Items listed in a dataset
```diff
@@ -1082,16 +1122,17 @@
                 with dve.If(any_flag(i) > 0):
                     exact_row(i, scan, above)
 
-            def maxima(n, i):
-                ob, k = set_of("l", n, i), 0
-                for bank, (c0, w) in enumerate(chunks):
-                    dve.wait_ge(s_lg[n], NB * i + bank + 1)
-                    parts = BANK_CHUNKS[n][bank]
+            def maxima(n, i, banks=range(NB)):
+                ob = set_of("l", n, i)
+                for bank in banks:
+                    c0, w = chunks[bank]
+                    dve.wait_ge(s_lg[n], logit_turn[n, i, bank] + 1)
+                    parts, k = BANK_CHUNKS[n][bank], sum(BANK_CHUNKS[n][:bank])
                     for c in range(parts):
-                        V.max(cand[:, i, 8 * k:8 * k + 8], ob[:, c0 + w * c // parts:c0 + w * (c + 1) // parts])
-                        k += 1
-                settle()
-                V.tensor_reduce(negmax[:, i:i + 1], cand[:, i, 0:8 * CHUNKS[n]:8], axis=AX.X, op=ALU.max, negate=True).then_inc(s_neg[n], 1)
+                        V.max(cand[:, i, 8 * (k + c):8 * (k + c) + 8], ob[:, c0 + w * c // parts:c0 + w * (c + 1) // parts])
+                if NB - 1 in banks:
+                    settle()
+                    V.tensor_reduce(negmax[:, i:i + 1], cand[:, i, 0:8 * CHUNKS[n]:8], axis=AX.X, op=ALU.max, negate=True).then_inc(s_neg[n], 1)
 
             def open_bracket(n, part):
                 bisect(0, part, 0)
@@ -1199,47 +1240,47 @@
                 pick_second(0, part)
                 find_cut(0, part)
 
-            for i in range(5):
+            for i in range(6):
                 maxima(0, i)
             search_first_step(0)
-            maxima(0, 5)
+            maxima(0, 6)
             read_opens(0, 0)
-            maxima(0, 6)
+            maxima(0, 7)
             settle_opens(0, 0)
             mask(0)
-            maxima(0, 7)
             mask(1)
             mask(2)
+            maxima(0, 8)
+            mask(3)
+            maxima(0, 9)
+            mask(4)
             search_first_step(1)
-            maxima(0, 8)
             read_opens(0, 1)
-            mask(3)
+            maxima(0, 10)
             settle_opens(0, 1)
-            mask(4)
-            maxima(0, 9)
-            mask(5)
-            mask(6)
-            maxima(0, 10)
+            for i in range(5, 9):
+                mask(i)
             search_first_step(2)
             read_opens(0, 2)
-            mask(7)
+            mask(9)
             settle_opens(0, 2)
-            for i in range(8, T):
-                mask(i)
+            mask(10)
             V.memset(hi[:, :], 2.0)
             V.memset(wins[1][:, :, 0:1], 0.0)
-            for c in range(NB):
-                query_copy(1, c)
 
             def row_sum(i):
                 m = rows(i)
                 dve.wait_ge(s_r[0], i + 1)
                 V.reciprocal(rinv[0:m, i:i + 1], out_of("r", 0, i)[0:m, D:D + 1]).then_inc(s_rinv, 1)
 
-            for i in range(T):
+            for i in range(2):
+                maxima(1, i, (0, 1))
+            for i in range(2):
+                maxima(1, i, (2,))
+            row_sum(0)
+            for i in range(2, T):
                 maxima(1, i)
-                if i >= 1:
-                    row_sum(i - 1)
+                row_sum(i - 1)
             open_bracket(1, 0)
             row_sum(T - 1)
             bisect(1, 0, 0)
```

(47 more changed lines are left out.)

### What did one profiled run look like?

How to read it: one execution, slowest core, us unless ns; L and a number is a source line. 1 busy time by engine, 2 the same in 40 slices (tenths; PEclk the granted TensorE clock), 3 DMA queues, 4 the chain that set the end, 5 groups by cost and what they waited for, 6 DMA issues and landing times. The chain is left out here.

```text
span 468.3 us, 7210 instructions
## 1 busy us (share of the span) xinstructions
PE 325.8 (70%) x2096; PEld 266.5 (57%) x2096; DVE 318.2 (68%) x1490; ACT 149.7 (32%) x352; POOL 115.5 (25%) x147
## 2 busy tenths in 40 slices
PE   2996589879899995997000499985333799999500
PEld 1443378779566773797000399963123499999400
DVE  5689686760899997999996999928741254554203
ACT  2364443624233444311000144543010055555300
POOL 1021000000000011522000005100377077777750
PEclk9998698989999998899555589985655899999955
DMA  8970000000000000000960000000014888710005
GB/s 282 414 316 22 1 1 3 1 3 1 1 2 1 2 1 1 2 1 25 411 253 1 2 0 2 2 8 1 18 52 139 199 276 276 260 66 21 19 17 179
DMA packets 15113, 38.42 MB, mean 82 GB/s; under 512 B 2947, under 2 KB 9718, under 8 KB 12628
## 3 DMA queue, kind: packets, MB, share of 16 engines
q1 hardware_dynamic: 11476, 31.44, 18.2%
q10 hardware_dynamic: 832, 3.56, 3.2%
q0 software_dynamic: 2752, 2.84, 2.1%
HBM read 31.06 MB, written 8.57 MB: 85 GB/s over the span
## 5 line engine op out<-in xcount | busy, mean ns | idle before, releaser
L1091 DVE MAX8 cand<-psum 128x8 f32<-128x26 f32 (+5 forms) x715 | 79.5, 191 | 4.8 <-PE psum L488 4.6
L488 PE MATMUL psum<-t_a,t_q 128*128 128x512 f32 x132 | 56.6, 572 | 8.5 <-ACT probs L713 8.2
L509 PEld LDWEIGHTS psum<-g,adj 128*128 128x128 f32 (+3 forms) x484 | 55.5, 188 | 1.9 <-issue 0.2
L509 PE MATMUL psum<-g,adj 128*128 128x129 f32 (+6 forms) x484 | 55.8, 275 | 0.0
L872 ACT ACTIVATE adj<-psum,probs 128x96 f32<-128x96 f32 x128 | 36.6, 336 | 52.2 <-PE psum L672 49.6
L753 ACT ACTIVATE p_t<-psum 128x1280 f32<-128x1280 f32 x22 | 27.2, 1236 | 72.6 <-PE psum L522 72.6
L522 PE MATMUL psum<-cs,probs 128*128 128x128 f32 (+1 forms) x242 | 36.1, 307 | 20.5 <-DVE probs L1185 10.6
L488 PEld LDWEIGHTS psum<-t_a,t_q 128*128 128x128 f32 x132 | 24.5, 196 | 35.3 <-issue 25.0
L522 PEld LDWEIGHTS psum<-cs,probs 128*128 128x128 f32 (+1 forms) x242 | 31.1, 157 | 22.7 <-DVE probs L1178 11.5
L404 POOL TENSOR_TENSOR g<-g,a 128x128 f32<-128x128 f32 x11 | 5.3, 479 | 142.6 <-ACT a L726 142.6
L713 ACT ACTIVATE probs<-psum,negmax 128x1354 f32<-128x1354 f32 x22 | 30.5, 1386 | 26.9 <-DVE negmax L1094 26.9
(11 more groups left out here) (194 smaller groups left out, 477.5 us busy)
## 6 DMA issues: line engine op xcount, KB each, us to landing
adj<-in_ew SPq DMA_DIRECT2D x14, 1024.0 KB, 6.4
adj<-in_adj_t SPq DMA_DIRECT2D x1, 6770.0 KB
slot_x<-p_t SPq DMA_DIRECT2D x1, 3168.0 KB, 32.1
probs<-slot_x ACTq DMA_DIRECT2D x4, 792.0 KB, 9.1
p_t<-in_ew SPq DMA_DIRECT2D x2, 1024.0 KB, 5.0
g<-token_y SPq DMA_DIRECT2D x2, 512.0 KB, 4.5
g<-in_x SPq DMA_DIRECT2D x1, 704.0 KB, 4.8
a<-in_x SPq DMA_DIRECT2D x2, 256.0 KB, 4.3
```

#### [Exercise aim]
Go through the data and copy each line exactly as it was written.

#### [Answer area]
```diff
@@ -1082,16 +1122,17 @@
                 with dve.If(any_flag(i) > 0):
                     exact_row(i, scan, above)
 
-            def maxima(n, i):
-                ob, k = set_of("l", n, i), 0
-                for bank, (c0, w) in enumerate(chunks):
-                    dve.wait_ge(s_lg[n], NB * i + bank + 1)
-                    parts = BANK_CHUNKS[n][bank]
+            def maxima(n, i, banks=range(NB)):
+                ob = set_of("l", n, i)
+                for bank in banks:
+                    c0, w = chunks[bank]
+                    dve.wait_ge(s_lg[n], logit_turn[n, i, bank] + 1)
+                    parts, k = BANK_CHUNKS[n][bank], sum(BANK_CHUNKS[n][:bank])
                     for c in range(parts):
-                        V.max(cand[:, i, 8 * k:8 * k + 8], ob[:, c0 + w * c // parts:c0 + w * (c + 1) // parts])
-                        k += 1
-                settle()
-                V.tensor_reduce(negmax[:, i:i + 1], cand[:, i, 0:8 * CHUNKS[n]:8], axis=AX.X, op=ALU.max, negate=True).then_inc(s_neg[n], 1)
+                        V.max(cand[:, i, 8 * (k + c):8 * (k + c) + 8], ob[:, c0 + w * c // parts:c0 + w * (c + 1) // parts])
+                if NB - 1 in banks:
+                    settle()
+                    V.tensor_reduce(negmax[:, i:i + 1], cand[:, i, 0:8 * CHUNKS[n]:8], axis=AX.X, op=ALU.max, negate=True).then_inc(s_neg[n], 1)
 
             def open_bracket(n, part):
                 bisect(0, part, 0)
@@ -1199,47 +1240,47 @@
                 pick_second(0, part)
                 find_cut(0, part)
 
-            for i in range(5):
+            for i in range(6):
                 maxima(0, i)
             search_first_step(0)
-            maxima(0, 5)
+            maxima(0, 6)
             read_opens(0, 0)
-            maxima(0, 6)
+            maxima(0, 7)
             settle_opens(0, 0)
             mask(0)
-            maxima(0, 7)
             mask(1)
             mask(2)
+            maxima(0, 8)
+            mask(3)
+            maxima(0, 9)
+            mask(4)
             search_first_step(1)
-            maxima(0, 8)
             read_opens(0, 1)
-            mask(3)
+            maxima(0, 10)
             settle_opens(0, 1)
-            mask(4)
-            maxima(0, 9)
-            mask(5)
-            mask(6)
-            maxima(0, 10)
+            for i in range(5, 9):
+                mask(i)
             search_first_step(2)
             read_opens(0, 2)
-            mask(7)
+            mask(9)
             settle_opens(0, 2)
-            for i in range(8, T):
-                mask(i)
+            mask(10)
             V.memset(hi[:, :], 2.0)
             V.memset(wins[1][:, :, 0:1], 0.0)
-            for c in range(NB):
-                query_copy(1, c)
 
             def row_sum(i):
                 m = rows(i)
                 dve.wait_ge(s_r[0], i + 1)
                 V.reciprocal(rinv[0:m, i:i + 1], out_of("r", 0, i)[0:m, D:D + 1]).then_inc(s_rinv, 1)
 
-            for i in range(T):
+            for i in range(2):
+                maxima(1, i, (0, 1))
+            for i in range(2):
+                maxima(1, i, (2,))
+            row_sum(0)
+            for i in range(2, T):
                 maxima(1, i)
-                if i >= 1:
-                    row_sum(i - 1)
+                row_sum(i - 1)
             open_bracket(1, 0)
             row_sum(T - 1)
             bisect(1, 0, 0)
```

(47 more changed lines are left out.)

### What did one profiled run look like?

How to read it: one execution, slowest core, us unless ns; L and a number is a source line. 1 busy time by engine, 2 the same in 40 slices (tenths; PEclk the granted TensorE clock), 3 DMA queues, 4 the chain that set the end, 5 groups by cost and what they waited for, 6 DMA issues and landing times. The chain is left out here.

```text
span 468.3 us, 7210 instructions
## 1 busy us (share of the span) xinstructions
PE 325.8 (70%) x2096; PEld 266.5 (57%) x2096; DVE 318.2 (68%) x1490; ACT 149.7 (32%) x352; POOL 115.5 (25%) x147
## 2 busy tenths in 40 slices
PE   2996589879899995997000499985333799999500
PEld 1443378779566773797000399963123499999400
DVE  5689686760899997999996999928741254554203
ACT  2364443624233444311000144543010055555300
POOL 1021000000000011522000005100377077777750
PEclk9998698989999998899555589985655899999955
DMA  8970000000000000000960000000014888710005
GB/s 282 414 316 22 1 1 3 1 3 1 1 2 1 2 1 1 2 1 25 411 253 1 2 0 2 2 8 1 18 52 139 199 276 276 260 66 21 19 17 179
DMA packets 15113, 38.42 MB, mean 82 GB/s; under 512 B 2947, under 2 KB 9718, under 8 KB 12628
## 3 DMA queue, kind: packets, MB, share of 16 engines
q1 hardware_dynamic: 11476, 31.44, 18.2%
q10 hardware_dynamic: 832, 3.56, 3.2%
q0 software_dynamic: 2752, 2.84, 2.1%
HBM read 31.06 MB, written 8.57 MB: 85 GB/s over the span
## 5 line engine op out<-in xcount | busy, mean ns | idle before, releaser
L1091 DVE MAX8 cand<-psum 128x8 f32<-128x26 f32 (+5 forms) x715 | 79.5, 191 | 4.8 <-PE psum L488 4.6
L488 PE MATMUL psum<-t_a,t_q 128*128 128x512 f32 x132 | 56.6, 572 | 8.5 <-ACT probs L713 8.2
L509 PEld LDWEIGHTS psum<-g,adj 128*128 128x128 f32 (+3 forms) x484 | 55.5, 188 | 1.9 <-issue 0.2
L509 PE MATMUL psum<-g,adj 128*128 128x129 f32 (+6 forms) x484 | 55.8, 275 | 0.0
L872 ACT ACTIVATE adj<-psum,probs 128x96 f32<-128x96 f32 x128 | 36.6, 336 | 52.2 <-PE psum L672 49.6
L753 ACT ACTIVATE p_t<-psum 128x1280 f32<-128x1280 f32 x22 | 27.2, 1236 | 72.6 <-PE psum L522 72.6
L522 PE MATMUL psum<-cs,probs 128*128 128x128 f32 (+1 forms) x242 | 36.1, 307 | 20.5 <-DVE probs L1185 10.6
L488 PEld LDWEIGHTS psum<-t_a,t_q 128*128 128x128 f32 x132 | 24.5, 196 | 35.3 <-issue 25.0
L522 PEld LDWEIGHTS psum<-cs,probs 128*128 128x128 f32 (+1 forms) x242 | 31.1, 157 | 22.7 <-DVE probs L1178 11.5
L404 POOL TENSOR_TENSOR g<-g,a 128x128 f32<-128x128 f32 x11 | 5.3, 479 | 142.6 <-ACT a L726 142.6
L713 ACT ACTIVATE probs<-psum,negmax 128x1354 f32<-128x1354 f32 x22 | 30.5, 1386 | 26.9 <-DVE negmax L1094 26.9
(11 more groups left out here) (194 smaller groups left out, 477.5 us busy)
## 6 DMA issues: line engine op xcount, KB each, us to landing
adj<-in_ew SPq DMA_DIRECT2D x14, 1024.0 KB, 6.4
adj<-in_adj_t SPq DMA_DIRECT2D x1, 6770.0 KB
slot_x<-p_t SPq DMA_DIRECT2D x1, 3168.0 KB, 32.1
probs<-slot_x ACTq DMA_DIRECT2D x4, 792.0 KB, 9.1
p_t<-in_ew SPq DMA_DIRECT2D x2, 1024.0 KB, 5.0
g<-token_y SPq DMA_DIRECT2D x2, 512.0 KB, 4.5
g<-in_x SPq DMA_DIRECT2D x1, 704.0 KB, 4.8
a<-in_x SPq DMA_DIRECT2D x2, 256.0 KB, 4.3
```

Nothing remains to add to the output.